*** Opening Input ***
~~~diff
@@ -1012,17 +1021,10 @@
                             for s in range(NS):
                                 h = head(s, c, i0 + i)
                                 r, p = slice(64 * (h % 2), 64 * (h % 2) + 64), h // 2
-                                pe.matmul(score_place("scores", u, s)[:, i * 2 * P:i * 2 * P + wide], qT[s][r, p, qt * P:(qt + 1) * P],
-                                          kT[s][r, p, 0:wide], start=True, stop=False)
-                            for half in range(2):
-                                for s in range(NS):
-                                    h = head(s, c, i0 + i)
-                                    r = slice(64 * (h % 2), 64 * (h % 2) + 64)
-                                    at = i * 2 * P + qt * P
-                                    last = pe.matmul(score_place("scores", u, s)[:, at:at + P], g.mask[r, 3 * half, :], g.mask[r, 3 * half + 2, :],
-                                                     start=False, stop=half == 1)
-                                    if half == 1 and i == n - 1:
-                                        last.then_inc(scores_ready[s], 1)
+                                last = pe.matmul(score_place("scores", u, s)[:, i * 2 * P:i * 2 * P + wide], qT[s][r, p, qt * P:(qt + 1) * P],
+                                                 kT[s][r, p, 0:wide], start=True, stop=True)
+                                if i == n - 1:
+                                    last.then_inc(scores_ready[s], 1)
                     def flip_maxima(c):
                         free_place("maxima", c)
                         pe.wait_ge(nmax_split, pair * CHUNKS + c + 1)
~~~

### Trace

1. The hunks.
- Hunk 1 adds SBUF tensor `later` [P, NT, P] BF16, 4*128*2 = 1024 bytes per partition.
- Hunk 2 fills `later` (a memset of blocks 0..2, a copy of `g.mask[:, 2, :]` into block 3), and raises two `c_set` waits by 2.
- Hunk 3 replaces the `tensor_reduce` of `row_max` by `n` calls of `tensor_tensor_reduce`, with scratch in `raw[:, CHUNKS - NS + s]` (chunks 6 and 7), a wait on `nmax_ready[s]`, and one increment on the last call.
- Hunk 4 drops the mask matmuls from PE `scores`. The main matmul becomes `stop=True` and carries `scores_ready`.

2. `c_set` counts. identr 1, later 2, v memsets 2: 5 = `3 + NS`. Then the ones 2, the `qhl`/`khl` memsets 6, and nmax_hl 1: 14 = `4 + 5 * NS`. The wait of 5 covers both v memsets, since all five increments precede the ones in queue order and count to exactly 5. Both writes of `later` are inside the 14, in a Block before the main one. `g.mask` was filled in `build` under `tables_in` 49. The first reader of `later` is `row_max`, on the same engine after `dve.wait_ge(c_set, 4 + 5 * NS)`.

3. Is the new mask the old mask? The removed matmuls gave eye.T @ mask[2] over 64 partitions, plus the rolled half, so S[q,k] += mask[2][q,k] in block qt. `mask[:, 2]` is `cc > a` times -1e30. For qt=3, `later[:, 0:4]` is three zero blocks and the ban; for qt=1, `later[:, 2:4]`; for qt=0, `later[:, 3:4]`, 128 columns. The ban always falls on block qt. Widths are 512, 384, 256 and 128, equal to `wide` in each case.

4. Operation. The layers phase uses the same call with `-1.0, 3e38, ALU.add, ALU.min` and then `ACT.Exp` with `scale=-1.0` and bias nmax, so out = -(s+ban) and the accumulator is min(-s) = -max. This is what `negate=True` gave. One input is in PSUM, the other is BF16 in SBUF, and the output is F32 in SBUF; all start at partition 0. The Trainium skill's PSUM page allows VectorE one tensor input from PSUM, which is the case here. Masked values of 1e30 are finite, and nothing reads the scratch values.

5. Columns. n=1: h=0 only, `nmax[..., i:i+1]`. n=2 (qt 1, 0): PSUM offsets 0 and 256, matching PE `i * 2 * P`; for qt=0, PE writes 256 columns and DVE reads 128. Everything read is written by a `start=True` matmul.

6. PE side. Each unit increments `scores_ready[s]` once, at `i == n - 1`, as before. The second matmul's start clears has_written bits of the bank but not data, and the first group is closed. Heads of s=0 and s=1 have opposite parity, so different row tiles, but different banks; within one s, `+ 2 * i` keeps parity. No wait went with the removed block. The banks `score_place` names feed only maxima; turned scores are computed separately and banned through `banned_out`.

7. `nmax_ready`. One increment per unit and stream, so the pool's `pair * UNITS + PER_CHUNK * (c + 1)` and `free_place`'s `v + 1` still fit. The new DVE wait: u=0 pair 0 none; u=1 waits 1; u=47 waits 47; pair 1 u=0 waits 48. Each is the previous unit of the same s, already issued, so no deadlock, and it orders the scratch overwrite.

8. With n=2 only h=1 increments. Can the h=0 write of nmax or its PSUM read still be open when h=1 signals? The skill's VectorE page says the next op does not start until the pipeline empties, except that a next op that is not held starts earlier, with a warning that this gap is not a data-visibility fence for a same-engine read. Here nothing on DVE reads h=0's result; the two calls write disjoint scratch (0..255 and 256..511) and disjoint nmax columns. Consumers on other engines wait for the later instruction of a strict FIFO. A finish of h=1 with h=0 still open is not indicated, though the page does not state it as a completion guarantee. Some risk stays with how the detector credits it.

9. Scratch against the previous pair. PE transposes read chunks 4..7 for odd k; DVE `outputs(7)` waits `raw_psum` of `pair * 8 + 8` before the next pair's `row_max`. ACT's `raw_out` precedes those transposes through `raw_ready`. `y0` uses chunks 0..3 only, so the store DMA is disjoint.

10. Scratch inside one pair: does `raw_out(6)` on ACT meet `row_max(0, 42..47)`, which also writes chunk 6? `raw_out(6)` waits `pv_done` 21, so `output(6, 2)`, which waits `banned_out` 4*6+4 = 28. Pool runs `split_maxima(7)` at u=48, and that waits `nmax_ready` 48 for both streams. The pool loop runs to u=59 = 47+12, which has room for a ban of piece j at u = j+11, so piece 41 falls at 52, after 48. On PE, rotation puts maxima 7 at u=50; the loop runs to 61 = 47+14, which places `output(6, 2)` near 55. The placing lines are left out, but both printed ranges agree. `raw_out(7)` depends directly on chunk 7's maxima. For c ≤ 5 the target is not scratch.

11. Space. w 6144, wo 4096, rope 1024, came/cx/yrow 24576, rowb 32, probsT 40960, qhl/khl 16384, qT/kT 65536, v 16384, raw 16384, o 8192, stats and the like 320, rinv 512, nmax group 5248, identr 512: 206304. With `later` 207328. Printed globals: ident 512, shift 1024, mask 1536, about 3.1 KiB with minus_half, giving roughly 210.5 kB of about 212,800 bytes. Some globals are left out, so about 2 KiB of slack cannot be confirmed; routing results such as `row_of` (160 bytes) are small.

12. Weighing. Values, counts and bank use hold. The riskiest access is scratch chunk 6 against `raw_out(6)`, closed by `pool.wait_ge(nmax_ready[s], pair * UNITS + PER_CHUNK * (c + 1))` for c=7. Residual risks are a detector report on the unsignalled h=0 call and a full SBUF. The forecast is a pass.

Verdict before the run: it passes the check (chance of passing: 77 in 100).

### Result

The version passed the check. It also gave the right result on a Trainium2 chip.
*** Closing Input ***
Every entry is to be restated exactly, with no line dropped.

**Response box:**
~~~diff
@@ -1012,17 +1021,10 @@
                             for s in range(NS):
                                 h = head(s, c, i0 + i)
                                 r, p = slice(64 * (h % 2), 64 * (h % 2) + 64), h // 2
-                                pe.matmul(score_place("scores", u, s)[:, i * 2 * P:i * 2 * P + wide], qT[s][r, p, qt * P:(qt + 1) * P],
-                                          kT[s][r, p, 0:wide], start=True, stop=False)
-                            for half in range(2):
-                                for s in range(NS):
-                                    h = head(s, c, i0 + i)
-                                    r = slice(64 * (h % 2), 64 * (h % 2) + 64)
-                                    at = i * 2 * P + qt * P
-                                    last = pe.matmul(score_place("scores", u, s)[:, at:at + P], g.mask[r, 3 * half, :], g.mask[r, 3 * half + 2, :],
-                                                     start=False, stop=half == 1)
-                                    if half == 1 and i == n - 1:
-                                        last.then_inc(scores_ready[s], 1)
+                                last = pe.matmul(score_place("scores", u, s)[:, i * 2 * P:i * 2 * P + wide], qT[s][r, p, qt * P:(qt + 1) * P],
+                                                 kT[s][r, p, 0:wide], start=True, stop=True)
+                                if i == n - 1:
+                                    last.then_inc(scores_ready[s], 1)
                     def flip_maxima(c):
                         free_place("maxima", c)
                         pe.wait_ge(nmax_split, pair * CHUNKS + c + 1)
~~~

### Trace

1. The hunks.
- Hunk 1 adds SBUF tensor `later` [P, NT, P] BF16, 4*128*2 = 1024 bytes per partition.
- Hunk 2 fills `later` (a memset of blocks 0..2, a copy of `g.mask[:, 2, :]` into block 3), and raises two `c_set` waits by 2.
- Hunk 3 replaces the `tensor_reduce` of `row_max` by `n` calls of `tensor_tensor_reduce`, with scratch in `raw[:, CHUNKS - NS + s]` (chunks 6 and 7), a wait on `nmax_ready[s]`, and one increment on the last call.
- Hunk 4 drops the mask matmuls from PE `scores`. The main matmul becomes `stop=True` and carries `scores_ready`.

2. `c_set` counts. identr 1, later 2, v memsets 2: 5 = `3 + NS`. Then the ones 2, the `qhl`/`khl` memsets 6, and nmax_hl 1: 14 = `4 + 5 * NS`. The wait of 5 covers both v memsets, since all five increments precede the ones in queue order and count to exactly 5. Both writes of `later` are inside the 14, in a Block before the main one. `g.mask` was filled in `build` under `tables_in` 49. The first reader of `later` is `row_max`, on the same engine after `dve.wait_ge(c_set, 4 + 5 * NS)`.

3. Is the new mask the old mask? The removed matmuls gave eye.T @ mask[2] over 64 partitions, plus the rolled half, so S[q,k] += mask[2][q,k] in block qt. `mask[:, 2]` is `cc > a` times -1e30. For qt=3, `later[:, 0:4]` is three zero blocks and the ban; for qt=1, `later[:, 2:4]`; for qt=0, `later[:, 3:4]`, 128 columns. The ban always falls on block qt. Widths are 512, 384, 256 and 128, equal to `wide` in each case.

4. Operation. The layers phase uses the same call with `-1.0, 3e38, ALU.add, ALU.min` and then `ACT.Exp` with `scale=-1.0` and bias nmax, so out = -(s+ban) and the accumulator is min(-s) = -max. This is what `negate=True` gave. One input is in PSUM, the other is BF16 in SBUF, and the output is F32 in SBUF; all start at partition 0. The Trainium skill's PSUM page allows VectorE one tensor input from PSUM, which is the case here. Masked values of 1e30 are finite, and nothing reads the scratch values.

5. Columns. n=1: h=0 only, `nmax[..., i:i+1]`. n=2 (qt 1, 0): PSUM offsets 0 and 256, matching PE `i * 2 * P`; for qt=0, PE writes 256 columns and DVE reads 128. Everything read is written by a `start=True` matmul.

6. PE side. Each unit increments `scores_ready[s]` once, at `i == n - 1`, as before. The second matmul's start clears has_written bits of the bank but not data, and the first group is closed. Heads of s=0 and s=1 have opposite parity, so different row tiles, but different banks; within one s, `+ 2 * i` keeps parity. No wait went with the removed block. The banks `score_place` names feed only maxima; turned scores are computed separately and banned through `banned_out`.

7. `nmax_ready`. One increment per unit and stream, so the pool's `pair * UNITS + PER_CHUNK * (c + 1)` and `free_place`'s `v + 1` still fit. The new DVE wait: u=0 pair 0 none; u=1 waits 1; u=47 waits 47; pair 1 u=0 waits 48. Each is the previous unit of the same s, already issued, so no deadlock, and it orders the scratch overwrite.

8. With n=2 only h=1 increments. Can the h=0 write of nmax or its PSUM read still be open when h=1 signals? The skill's VectorE page says the next op does not start until the pipeline empties, except that a next op that is not held starts earlier, with a warning that this gap is not a data-visibility fence for a same-engine read. Here nothing on DVE reads h=0's result; the two calls write disjoint scratch (0..255 and 256..511) and disjoint nmax columns. Consumers on other engines wait for the later instruction of a strict FIFO. A finish of h=1 with h=0 still open is not indicated, though the page does not state it as a completion guarantee. Some risk stays with how the detector credits it.

9. Scratch against the previous pair. PE transposes read chunks 4..7 for odd k; DVE `outputs(7)` waits `raw_psum` of `pair * 8 + 8` before the next pair's `row_max`. ACT's `raw_out` precedes those transposes through `raw_ready`. `y0` uses chunks 0..3 only, so the store DMA is disjoint.

10. Scratch inside one pair: does `raw_out(6)` on ACT meet `row_max(0, 42..47)`, which also writes chunk 6? `raw_out(6)` waits `pv_done` 21, so `output(6, 2)`, which waits `banned_out` 4*6+4 = 28. Pool runs `split_maxima(7)` at u=48, and that waits `nmax_ready` 48 for both streams. The pool loop runs to u=59 = 47+12, which has room for a ban of piece j at u = j+11, so piece 41 falls at 52, after 48. On PE, rotation puts maxima 7 at u=50; the loop runs to 61 = 47+14, which places `output(6, 2)` near 55. The placing lines are left out, but both printed ranges agree. `raw_out(7)` depends directly on chunk 7's maxima. For c ≤ 5 the target is not scratch.

11. Space. w 6144, wo 4096, rope 1024, came/cx/yrow 24576, rowb 32, probsT 40960, qhl/khl 16384, qT/kT 65536, v 16384, raw 16384, o 8192, stats and the like 320, rinv 512, nmax group 5248, identr 512: 206304. With `later` 207328. Printed globals: ident 512, shift 1024, mask 1536, about 3.1 KiB with minus_half, giving roughly 210.5 kB of about 212,800 bytes. Some globals are left out, so about 2 KiB of slack cannot be confirmed; routing results such as `row_of` (160 bytes) are small.

12. Weighing. Values, counts and bank use hold. The riskiest access is scratch chunk 6 against `raw_out(6)`, closed by `pool.wait_ge(nmax_ready[s], pair * UNITS + PER_CHUNK * (c + 1))` for c=7. Residual risks are a detector report on the unsignalled h=0 call and a full SBUF. The forecast is a pass.

Verdict before the run: it passes the check (chance of passing: 77 in 100).

### Result

The version passed the check. It also gave the right result on a Trainium2 chip.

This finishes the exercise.